La médecine est douée pour amasser le plus de connaissances possibles afin de soigner des patients. Parfois, quand elle est à cours de ressources, il convient cependant de la détourner de ses procédés habituels pour le bien du malade.

J’aime bien une émission de France culture, « Place de la toile ». Pour ceux qui s’intéressent aux cultures numériques mais qui ne sont que des béotiens, comme moi, c’est toujours passionnant. L’idée de cette note est née de l’écoute d’une émission sur l’histoire du Hacking. J’en avais écrit une première version qui est toujours en friche et le restera certainement. Cette nouvelle note est catalysée par des lectures récentes sur l’éthique médicale, une réunion institutionnelle sur les molécules onéreuses prescrites hors autorisation de mise sur le marché (AMM), une note de l’ami Jean-Marie qui reprend les propositions révolutionnaires de notre ministre de tutelle et une histoire récente.

J’ai découvert qu’Apple était né grâce au hacking des compagnies téléphoniques américaines en utilisant la blue box du Captain Crunch. Il est tout a fait fascinant de voir l’évolution de Steve Jobs, fabriquant des blue boxes [en], les revendant pour acheter du matériel, créer le premier Mac et, 30 ans plus tard, se transformer en créateur d’un des systèmes les plus fermés et propriétaires du monde. Comment le pirate de AT&T devient le créateur de iTunes et de l’Apple store ? La métamorphose est passionnante. Elle illustre à mon avis un des risques de l’obsession de normalisation de notre société que traduisent certaines mesures du plan de M. le Ministre comme:

Détection et suivi de l’usage “hors AMM” des médicaments afin d’identifier les pratiques à risque.

Par définition, une prescription hors AMM est perçue comme dangereuse, alors qu’elle pourrait aussi être perçue comme un vecteur d’innovation. Quand on détourne de son usage un objet, il en sort parfois du bon. Je suis convaincu que la sortie du net du milieu militaire et universitaire est un bien. Ces mesures sont prises à la va vite sous la pression de l’affaire du Médiator. Le système est défensif. Il repose uniquement sur le flicage plutôt que sur la formation, la responsabilisation et la mise en confiance des différents acteurs. La médecine défensive [en], contrairement à ce que de nombreuses personnes croient, coûte chère et n’améliore pas la qualité des soins.
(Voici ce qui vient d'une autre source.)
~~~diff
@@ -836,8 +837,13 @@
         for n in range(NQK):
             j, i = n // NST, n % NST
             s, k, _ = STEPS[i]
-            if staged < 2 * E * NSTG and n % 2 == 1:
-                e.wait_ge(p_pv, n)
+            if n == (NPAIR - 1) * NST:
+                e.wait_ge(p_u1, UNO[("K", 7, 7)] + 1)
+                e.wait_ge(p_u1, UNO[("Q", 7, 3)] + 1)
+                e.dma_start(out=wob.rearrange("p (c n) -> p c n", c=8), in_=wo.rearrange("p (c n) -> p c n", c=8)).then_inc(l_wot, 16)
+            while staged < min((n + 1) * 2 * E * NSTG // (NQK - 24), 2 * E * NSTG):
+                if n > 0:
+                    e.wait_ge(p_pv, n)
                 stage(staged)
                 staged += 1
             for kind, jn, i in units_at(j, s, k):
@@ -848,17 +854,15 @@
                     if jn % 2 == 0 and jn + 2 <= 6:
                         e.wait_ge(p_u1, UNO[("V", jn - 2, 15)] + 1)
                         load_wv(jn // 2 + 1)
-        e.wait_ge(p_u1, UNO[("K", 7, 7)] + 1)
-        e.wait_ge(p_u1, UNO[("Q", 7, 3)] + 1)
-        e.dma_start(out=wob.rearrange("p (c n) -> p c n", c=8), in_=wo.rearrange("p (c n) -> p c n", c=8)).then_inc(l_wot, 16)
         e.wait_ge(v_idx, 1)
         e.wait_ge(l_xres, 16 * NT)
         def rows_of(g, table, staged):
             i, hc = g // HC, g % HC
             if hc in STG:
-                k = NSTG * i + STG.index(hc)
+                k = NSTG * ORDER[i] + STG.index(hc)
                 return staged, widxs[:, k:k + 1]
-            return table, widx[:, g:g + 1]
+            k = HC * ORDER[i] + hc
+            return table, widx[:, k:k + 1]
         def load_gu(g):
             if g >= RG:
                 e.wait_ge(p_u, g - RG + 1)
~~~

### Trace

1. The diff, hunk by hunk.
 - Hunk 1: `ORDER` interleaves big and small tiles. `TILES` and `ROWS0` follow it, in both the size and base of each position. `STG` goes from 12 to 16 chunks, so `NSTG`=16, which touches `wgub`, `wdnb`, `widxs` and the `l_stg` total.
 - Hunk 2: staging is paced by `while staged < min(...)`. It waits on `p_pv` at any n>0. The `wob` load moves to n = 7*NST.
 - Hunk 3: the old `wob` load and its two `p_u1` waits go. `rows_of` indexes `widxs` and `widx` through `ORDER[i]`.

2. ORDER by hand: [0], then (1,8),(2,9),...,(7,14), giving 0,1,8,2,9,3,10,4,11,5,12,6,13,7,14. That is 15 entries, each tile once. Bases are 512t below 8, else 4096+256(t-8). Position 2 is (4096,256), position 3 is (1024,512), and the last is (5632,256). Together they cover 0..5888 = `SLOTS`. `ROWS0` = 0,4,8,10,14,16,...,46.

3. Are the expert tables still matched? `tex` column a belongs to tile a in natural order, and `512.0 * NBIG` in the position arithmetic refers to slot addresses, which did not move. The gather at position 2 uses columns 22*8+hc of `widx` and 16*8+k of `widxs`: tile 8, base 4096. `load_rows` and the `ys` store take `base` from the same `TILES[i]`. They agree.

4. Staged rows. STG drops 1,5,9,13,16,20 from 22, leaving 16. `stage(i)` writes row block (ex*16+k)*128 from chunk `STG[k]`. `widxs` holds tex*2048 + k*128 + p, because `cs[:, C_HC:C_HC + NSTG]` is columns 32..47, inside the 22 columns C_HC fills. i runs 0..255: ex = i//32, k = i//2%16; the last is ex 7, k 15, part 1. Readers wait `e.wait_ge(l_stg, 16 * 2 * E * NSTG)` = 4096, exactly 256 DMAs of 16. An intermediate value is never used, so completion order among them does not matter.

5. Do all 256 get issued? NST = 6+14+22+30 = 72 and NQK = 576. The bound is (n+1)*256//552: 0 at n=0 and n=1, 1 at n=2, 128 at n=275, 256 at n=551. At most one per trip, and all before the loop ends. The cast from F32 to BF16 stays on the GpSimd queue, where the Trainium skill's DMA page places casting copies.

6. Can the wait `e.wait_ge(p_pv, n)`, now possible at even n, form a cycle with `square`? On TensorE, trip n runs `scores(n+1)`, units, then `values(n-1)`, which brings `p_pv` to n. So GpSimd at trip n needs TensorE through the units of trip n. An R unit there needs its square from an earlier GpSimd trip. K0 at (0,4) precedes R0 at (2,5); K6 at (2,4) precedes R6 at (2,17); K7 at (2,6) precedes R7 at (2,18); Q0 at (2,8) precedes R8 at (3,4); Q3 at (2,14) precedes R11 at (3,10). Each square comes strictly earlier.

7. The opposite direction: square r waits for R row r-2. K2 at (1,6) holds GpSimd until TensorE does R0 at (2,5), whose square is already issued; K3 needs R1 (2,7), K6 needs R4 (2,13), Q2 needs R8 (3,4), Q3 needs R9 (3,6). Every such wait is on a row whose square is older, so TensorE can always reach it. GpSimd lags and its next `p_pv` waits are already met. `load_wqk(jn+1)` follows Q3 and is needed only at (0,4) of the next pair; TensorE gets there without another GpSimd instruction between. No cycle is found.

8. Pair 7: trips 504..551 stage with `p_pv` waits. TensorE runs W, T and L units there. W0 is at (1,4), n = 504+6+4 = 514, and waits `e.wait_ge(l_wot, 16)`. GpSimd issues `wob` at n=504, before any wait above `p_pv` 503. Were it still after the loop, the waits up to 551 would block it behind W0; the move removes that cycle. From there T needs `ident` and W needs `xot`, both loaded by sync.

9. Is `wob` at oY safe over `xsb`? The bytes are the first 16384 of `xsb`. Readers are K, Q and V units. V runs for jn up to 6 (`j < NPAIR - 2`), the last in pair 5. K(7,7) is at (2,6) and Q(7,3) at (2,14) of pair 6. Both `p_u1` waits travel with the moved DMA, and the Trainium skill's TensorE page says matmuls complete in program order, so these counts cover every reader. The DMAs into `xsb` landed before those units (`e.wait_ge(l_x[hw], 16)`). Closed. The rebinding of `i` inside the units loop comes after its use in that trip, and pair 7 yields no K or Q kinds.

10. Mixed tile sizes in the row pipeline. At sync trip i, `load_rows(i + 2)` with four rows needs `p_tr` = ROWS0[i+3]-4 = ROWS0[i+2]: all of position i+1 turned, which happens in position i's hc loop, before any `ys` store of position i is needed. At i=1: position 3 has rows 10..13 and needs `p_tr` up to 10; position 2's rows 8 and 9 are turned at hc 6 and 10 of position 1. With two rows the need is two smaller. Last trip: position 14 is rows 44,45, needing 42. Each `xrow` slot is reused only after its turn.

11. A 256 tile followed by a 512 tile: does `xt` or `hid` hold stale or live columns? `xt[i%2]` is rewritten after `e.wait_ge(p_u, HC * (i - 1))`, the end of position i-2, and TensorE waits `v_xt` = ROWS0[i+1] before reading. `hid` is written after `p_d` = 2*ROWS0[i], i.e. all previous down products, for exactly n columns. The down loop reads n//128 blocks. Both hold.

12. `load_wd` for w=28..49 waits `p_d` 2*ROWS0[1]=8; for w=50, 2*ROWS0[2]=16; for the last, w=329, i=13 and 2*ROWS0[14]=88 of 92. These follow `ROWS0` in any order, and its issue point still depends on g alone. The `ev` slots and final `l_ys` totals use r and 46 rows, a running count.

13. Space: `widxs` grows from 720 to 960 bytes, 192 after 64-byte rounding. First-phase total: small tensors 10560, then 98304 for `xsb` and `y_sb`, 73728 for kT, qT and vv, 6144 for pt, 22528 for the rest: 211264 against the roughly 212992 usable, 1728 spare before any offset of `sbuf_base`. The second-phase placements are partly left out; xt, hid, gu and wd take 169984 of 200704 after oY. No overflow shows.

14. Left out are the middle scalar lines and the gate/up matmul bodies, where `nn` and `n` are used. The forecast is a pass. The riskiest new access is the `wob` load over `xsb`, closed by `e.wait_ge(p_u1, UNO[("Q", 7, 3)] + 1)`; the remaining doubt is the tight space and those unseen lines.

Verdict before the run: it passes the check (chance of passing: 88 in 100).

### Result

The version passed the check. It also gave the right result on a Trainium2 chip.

On veut normaliser pour que rien ne dépasse, pour vivre dans un cocon douillet, sans risque, dans une illusion de maîtrise, alors que la vie n’est que prise de risques et aléas.

Le médecin, ce hacker

La médecine est une activité à risque. Nous jouons avec la camarde une partie perdue d’avance. Notre but n’est que de la faire durer un petit peu plus. Il faut répondre à la souffrance du patient, à ses angoisses, à ses questions, à sa peur de la mort ou du handicap. Chaque individu est unique et nous devons faire l’inverse du scientifique. Nous partons du général pour aller au cas particulier en maîtrisant le mieux possible nos maigres connaissances. C’est ici que le médecin rejoint parfois le hacker.

Il y a un problème, un obstacle, un symptôme, une maladie. On applique un code ou un programme ou une démarche diagnostique ou thérapeutique qu’on a utilisé 100 fois et patatra, ça ne fonctionne pas. Que faire ? Il y a deux solutions :

  • Détourner le regard et dire je ne rentrerai jamais dans ce système, il est trop bien protégé, ce symptôme, ce malade que je ne comprends pas je ne le vois pas, je scotomise ce bilan incompréhensible.
  • Ce firewall, ces mesures de protection, je vais les briser pour aller voir derrière, ce patient qui souffre mérite une solution unique pour lui et il va falloir mettre les mains dans le cambouis et trouver le bon code qui apportera une réponse la moins mauvaise possible.

Le hacker informaticien a une chance par rapport au hacker médecin, le code est connu (je me trompe peut-être, mes compétences et connaissances dans le domaine sont limitées). Le médecin utilise un code qui est partiellement connu, parfois il jongle plutôt avec du vide conceptuel que de la science bien ferme. Ce n’est pas forcément la chose la plus facile, trouver une solution quand on ne sait pas comment tout marche.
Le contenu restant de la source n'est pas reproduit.